La nostra giurisprudenza, non prevede norme efficienti e deterrenti atte a scoraggiare e ad arginare definitivamente con pene adeguate il dilagante e silente fenomeno del mobbing, inteso in tutte le sue forme più abbiette, come invece accade nel resto dei paesi d’Europa.

Vediamole in sintesi: il mobbing è un insieme di comportamenti definiti violenti. Si tratta di veri e propri abusi psicologici manifestati sotto forma di angherie, dispetti, vessazioni, emarginazione, umiliazioni, maldicenze e ostracismi perpetrati da parte di colleghi nei confronti di un lavoratore.

Questo comportamento, prolungato nel tempo, può essere lesivo della dignità personale e professionale nonché della salute psicofisica della vittima. Il bossing o job-bossing è simile al mobbing, si differenzia dal fatto che viene messo in atto da un vertice aziendale verso un subordinato. Si tratta di una persecuzione tecnicamente affinata nei minimi dettagli, spesso con la complicità di altri attori vili e consenzienti, che mira a porre una persona nelle condizioni di doversi licenziare per alleviarsi le pene che subisce.

Lo straining è un conflitto che si svolge sempre sul posto di lavoro, ad opera di persone che ricoprono ruoli di comando e si caratterizza prevalentemente con isolamento forzato, demansionamenti, mancato aggiornamento delle normali pratiche di lavoro, dal telefono che viene tolto definitivamente dalla scrivania, attacchi alla reputazione della persona e molestie sessuali.

Chi riceve queste disdicevoli attenzioni, difficilmente trova la forza di denunciare il persecutore proprio per il fatto che la legge non garantisce alla parte lesa la necessaria protezione così come accade per altri crimini più noti. Complice anche la difficoltà di dimostrare fatti che, nel diluirsi del tempo, perdono sempre più di particolari utilissimi in fase dibattimentale.
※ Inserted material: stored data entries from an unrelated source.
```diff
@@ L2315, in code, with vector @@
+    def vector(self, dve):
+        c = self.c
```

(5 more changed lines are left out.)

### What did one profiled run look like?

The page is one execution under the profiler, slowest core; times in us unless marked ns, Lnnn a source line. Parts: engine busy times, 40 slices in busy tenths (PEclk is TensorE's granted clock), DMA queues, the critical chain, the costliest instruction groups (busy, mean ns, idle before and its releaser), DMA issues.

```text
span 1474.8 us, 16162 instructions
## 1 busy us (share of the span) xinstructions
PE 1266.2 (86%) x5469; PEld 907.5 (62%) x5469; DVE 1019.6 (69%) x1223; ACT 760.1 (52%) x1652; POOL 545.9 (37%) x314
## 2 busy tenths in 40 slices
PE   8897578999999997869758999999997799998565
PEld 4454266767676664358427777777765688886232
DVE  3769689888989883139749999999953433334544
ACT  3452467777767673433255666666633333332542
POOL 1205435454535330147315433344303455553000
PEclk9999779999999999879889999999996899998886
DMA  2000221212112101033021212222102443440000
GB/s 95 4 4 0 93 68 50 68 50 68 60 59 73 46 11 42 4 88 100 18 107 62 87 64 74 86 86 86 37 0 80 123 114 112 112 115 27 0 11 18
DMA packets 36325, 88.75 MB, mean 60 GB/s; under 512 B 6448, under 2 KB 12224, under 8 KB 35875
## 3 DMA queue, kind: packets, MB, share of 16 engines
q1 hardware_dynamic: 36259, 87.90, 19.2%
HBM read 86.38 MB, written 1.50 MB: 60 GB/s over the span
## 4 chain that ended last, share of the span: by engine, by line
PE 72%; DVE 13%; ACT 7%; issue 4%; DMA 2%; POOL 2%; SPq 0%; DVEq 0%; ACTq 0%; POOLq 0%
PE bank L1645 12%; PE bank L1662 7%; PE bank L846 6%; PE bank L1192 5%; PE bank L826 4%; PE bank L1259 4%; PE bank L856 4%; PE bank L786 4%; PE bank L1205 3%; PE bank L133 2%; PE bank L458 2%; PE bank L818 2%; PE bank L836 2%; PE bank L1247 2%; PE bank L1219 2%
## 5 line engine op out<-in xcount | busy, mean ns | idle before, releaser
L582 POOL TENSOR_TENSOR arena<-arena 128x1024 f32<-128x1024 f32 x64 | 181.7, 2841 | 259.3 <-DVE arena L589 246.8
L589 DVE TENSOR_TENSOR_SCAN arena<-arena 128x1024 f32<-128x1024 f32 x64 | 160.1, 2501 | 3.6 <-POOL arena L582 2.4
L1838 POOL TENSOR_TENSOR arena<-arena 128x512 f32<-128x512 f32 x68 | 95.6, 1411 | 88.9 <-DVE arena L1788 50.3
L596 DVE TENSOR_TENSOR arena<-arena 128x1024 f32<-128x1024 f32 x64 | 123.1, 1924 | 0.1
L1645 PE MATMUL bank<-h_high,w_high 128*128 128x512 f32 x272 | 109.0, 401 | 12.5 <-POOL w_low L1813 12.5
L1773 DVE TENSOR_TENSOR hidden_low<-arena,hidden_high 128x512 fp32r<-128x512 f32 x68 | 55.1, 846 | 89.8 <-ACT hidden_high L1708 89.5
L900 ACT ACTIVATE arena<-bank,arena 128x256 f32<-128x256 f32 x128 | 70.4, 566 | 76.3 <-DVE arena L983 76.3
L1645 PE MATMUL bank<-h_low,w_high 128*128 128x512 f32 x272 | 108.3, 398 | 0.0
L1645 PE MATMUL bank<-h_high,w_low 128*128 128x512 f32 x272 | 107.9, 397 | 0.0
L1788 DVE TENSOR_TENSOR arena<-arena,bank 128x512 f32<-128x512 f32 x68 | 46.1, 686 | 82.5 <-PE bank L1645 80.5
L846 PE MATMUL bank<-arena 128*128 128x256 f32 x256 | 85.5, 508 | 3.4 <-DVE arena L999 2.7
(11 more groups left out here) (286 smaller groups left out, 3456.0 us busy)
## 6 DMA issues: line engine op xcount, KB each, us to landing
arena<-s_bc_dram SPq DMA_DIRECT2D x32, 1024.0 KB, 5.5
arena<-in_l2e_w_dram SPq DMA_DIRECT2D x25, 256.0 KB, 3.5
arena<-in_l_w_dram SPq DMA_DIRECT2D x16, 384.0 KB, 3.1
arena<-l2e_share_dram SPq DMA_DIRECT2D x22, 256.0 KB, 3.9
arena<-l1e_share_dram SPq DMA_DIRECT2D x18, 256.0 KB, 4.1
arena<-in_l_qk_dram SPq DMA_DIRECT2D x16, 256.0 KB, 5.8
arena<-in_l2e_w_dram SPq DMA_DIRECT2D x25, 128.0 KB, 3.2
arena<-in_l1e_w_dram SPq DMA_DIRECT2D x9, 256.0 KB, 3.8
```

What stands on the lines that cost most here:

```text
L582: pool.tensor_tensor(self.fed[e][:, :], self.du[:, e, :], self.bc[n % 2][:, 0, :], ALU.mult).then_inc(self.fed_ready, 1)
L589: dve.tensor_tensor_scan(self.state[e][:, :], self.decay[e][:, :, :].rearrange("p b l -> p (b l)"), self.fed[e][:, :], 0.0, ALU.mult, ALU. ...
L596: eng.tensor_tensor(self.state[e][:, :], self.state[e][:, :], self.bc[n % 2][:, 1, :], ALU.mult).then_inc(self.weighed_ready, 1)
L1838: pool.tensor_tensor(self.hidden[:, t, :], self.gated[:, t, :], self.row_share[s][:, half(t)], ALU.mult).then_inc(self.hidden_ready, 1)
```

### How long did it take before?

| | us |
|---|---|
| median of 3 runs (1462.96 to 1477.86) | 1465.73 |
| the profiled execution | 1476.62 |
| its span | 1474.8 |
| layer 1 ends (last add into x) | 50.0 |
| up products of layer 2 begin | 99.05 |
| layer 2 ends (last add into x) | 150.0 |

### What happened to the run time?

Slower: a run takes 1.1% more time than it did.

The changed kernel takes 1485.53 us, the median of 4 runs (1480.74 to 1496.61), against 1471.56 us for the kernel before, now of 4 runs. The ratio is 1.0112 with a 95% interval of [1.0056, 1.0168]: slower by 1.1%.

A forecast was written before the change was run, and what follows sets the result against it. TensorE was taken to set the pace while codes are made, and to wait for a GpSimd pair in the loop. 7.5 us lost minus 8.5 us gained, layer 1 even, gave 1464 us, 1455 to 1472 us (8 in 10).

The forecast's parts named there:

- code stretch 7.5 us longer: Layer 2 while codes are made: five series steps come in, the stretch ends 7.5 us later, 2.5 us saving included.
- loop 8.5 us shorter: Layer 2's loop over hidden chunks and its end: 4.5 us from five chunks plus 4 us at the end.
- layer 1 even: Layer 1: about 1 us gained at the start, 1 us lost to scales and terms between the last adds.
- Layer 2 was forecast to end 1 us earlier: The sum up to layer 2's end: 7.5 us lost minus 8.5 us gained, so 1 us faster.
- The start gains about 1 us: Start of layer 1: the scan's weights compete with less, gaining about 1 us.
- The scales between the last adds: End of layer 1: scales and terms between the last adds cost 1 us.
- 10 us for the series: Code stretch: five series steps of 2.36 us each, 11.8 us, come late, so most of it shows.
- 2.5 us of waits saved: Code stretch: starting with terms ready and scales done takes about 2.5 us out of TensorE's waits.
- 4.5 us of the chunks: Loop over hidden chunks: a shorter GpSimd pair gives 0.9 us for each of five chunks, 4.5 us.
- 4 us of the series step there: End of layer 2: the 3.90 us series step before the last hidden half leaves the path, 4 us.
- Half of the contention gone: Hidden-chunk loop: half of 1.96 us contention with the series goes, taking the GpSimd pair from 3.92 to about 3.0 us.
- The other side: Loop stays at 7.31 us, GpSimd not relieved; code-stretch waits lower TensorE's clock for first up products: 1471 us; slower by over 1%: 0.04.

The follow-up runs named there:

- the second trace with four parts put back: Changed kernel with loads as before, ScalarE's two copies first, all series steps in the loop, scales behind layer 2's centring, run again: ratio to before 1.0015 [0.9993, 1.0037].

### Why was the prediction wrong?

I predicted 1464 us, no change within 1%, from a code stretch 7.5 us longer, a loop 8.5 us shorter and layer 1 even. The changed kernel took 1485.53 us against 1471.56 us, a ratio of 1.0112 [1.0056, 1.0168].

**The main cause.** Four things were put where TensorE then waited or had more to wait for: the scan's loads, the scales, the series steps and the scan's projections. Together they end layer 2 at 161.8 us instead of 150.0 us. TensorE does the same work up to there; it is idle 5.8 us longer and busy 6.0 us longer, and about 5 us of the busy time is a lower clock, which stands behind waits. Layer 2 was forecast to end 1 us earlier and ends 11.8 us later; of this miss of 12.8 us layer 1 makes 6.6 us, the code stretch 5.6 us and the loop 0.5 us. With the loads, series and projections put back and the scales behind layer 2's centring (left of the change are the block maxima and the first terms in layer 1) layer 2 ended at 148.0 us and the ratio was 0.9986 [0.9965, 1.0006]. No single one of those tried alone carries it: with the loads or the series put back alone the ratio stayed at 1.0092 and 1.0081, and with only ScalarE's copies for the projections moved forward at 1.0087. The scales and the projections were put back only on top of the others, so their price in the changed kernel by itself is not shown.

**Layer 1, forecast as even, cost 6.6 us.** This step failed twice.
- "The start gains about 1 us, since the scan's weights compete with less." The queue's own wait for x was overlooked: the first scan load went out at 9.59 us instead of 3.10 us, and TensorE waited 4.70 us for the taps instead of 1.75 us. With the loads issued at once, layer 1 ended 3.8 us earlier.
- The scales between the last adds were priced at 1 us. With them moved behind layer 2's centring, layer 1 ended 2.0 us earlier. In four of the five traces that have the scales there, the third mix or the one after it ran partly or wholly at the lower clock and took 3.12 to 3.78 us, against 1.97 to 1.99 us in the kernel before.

Per tale motivo la vittima deve necessariamente avvalersi della consulenza e assistenza di un legale e prendere nota scritta, nel dettaglio, di tutto quanto gli viene perpetrato, citando luoghi, testimoni presenti, date e orari. Purtroppo si tratta ancora di una zona franca del crimine dove persone senza scrupoli né morale si muovono indisturbati, certi di non essere mai colpiti dalla legge proprio perché si tratta di fatti che moltissimi subiscono ma che poi non vengono denunciati.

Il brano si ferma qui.